A SPTrans informa que as mudanças foram necessárias por causa das obras da construção do Shopping Tucuruvi. Ressalta que, desde o dia 7/11, o itinerário está normal, atendendo inclusive ao ponto localizado na Rua Paranabi, em frente ao Metrô Tucuruvi.

A leitora comenta: De acordo com os fiscais da linha, eles permanecerão atendendo no mesmo ponto, na Rua Paranabi, mas apenas por um mês. Quero saber se essa decisão será definitiva, pois, em caso positivo, continuo questionando como ficará a situação de pessoas como eu, com limitações físicas.

BURLANDO A LEI

Restrição a caminhões

A restrição em relação ao tráfego de caminhões pela cidade parece uma mera formalidade eleitoral. Na Rua Brigadeiro Armando Trompowsky, Jardim Viana, veículos pesados com mais de quatro eixos transitam livremente das 5 às 8 horas, para cortar o bairro com destino à Rodovia Régis Bittencourt, sem serem multados. Esses veículos transitam em alta velocidade e por ruas próximas a colégios. Um perigo ao trânsito local! Será que a CET vai tomar alguma providência?

M. CAROLINA VIANNA

/ SÃO PAULO

A Companhia de Engenharia de Tráfego (CET) informa que a Rua Brigadeiro Armando Trompowsky possui restrição ao trânsito de caminhões e é fiscalizada pelos agentes de trânsito. Caminhões que circulam pela via, exceto veículos autorizados, cometem infração média e são punidos por transitarem em local e horário não permitidos. Salienta que a via não possui volume significativo de caminhões. Acrescenta que, sempre que necessário, a população pode acionar a CET pelo 1188 para relatar irregularidades e acionar equipes de fiscalização para o local.

A leitora comenta: Quero saber quais são esses critérios de volume de tráfego significativo e quantas vezes vieram fiscalizar o local e multar esses veículos. Diariamente vejo de 4 a 5 caminhões transitando por essa rua para fugir do rodízio. Além disso, nunca vi nenhum agente da CET multando esses veículos. Acredito que eles deveriam reforçar a fiscalização a partir de agora.

COBRANÇA INDEVIDA

NET não cancela serviço

No dia 30/10 enviei um e-mail para a Coluna reclamando da NET, pois eu havia solicitado o cancelamento do contrato e a empresa continuava emitindo boleto de cobrança. Peço ajuda novamente, pois a NET continua cobrando, mesmo já tendo cancelado o serviço há 4 meses! Acredito que a empresa possa ter agido de má-fé, pois, apesar de estar sem uso, não retirou o equipamento durante todos esses meses da minha antiga residência, fazendo-o só agora. Após reclamação feita no Estadão, recebi uma ligação de um funcionário informando que, a partir daquele momento, o serviço estava cancelado. Mas depois recebi outra carta de cobrança. Todas as vezes que ligo os funcionários dizem que o serviço não estava cancelado, pois havia cobrança em aberto. Não paguei e não vou pagar por um serviço que não tenho.

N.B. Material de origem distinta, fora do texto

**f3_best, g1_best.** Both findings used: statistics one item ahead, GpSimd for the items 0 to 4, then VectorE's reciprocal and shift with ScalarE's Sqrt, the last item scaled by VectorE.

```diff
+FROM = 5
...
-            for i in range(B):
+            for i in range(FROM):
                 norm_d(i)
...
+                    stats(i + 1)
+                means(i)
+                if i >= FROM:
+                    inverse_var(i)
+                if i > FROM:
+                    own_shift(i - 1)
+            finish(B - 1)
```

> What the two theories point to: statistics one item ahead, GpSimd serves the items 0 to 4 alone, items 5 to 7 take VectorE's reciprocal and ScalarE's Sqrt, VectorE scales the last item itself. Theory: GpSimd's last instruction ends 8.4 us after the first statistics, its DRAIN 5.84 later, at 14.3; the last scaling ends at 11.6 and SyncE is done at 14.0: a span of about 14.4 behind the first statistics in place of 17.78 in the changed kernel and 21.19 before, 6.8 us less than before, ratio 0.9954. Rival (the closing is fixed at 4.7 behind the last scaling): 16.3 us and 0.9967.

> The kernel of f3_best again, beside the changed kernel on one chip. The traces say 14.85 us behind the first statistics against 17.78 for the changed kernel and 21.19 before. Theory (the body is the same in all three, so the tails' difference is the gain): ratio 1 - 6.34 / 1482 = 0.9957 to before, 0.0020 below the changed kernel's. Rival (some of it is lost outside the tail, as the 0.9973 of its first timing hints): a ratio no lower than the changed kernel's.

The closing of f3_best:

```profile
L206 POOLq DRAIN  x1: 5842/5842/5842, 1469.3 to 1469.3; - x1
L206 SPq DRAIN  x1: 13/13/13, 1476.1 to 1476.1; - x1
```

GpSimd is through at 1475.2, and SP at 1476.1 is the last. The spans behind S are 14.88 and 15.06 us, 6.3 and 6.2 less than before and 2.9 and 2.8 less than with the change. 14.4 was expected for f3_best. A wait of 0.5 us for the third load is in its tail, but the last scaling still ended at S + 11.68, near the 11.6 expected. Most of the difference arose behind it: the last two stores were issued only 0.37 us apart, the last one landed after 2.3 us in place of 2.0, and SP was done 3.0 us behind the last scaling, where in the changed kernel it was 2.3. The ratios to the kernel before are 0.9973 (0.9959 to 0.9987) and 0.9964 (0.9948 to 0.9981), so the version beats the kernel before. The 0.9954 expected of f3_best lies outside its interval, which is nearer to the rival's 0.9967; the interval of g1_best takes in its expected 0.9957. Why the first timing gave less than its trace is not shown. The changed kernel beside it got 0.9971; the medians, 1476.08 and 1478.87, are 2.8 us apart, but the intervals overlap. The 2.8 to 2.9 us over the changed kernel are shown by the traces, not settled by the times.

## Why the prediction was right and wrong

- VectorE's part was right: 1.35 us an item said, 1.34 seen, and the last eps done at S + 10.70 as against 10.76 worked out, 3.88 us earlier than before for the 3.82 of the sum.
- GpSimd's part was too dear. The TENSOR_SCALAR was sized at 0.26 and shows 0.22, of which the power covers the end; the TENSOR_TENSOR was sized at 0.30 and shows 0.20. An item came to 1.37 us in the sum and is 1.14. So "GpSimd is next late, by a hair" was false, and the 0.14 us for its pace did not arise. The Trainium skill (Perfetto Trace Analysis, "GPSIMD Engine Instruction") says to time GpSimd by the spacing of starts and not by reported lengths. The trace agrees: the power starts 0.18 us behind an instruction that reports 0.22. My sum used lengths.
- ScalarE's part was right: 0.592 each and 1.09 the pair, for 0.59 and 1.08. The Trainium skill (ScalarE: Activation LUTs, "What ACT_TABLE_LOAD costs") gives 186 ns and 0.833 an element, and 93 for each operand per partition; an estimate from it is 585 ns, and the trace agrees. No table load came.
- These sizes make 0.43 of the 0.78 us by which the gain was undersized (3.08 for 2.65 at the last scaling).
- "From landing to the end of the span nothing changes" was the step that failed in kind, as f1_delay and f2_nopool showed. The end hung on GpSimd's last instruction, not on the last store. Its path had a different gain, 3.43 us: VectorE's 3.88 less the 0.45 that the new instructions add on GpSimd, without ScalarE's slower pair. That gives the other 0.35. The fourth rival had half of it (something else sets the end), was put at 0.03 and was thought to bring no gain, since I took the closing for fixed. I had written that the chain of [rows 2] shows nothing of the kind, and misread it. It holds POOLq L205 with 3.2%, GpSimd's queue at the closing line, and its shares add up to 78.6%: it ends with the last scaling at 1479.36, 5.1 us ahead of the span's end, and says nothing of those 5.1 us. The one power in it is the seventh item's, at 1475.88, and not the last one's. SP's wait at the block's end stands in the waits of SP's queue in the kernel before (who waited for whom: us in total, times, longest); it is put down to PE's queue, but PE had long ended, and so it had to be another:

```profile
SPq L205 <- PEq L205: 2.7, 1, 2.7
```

MÁRCIA CRISTINA P. FELICIAN

/ SÃO PAULO

A NET informa que contatou a cliente e o caso foi esclarecido.

A leitora informa: Não sei se o problema foi mesmo resolvido. Recebi uma ligação informando que o equipamento fora retirado e os boletos seriam desconsiderados. Na última vez em que recebi essa resposta, continuei recebendo ligações da empresa no meu celular quase me intimando a pagar. Eles falam para eu transferir a minha assinatura para terceiros ou para eu falar com o departamento financeiro.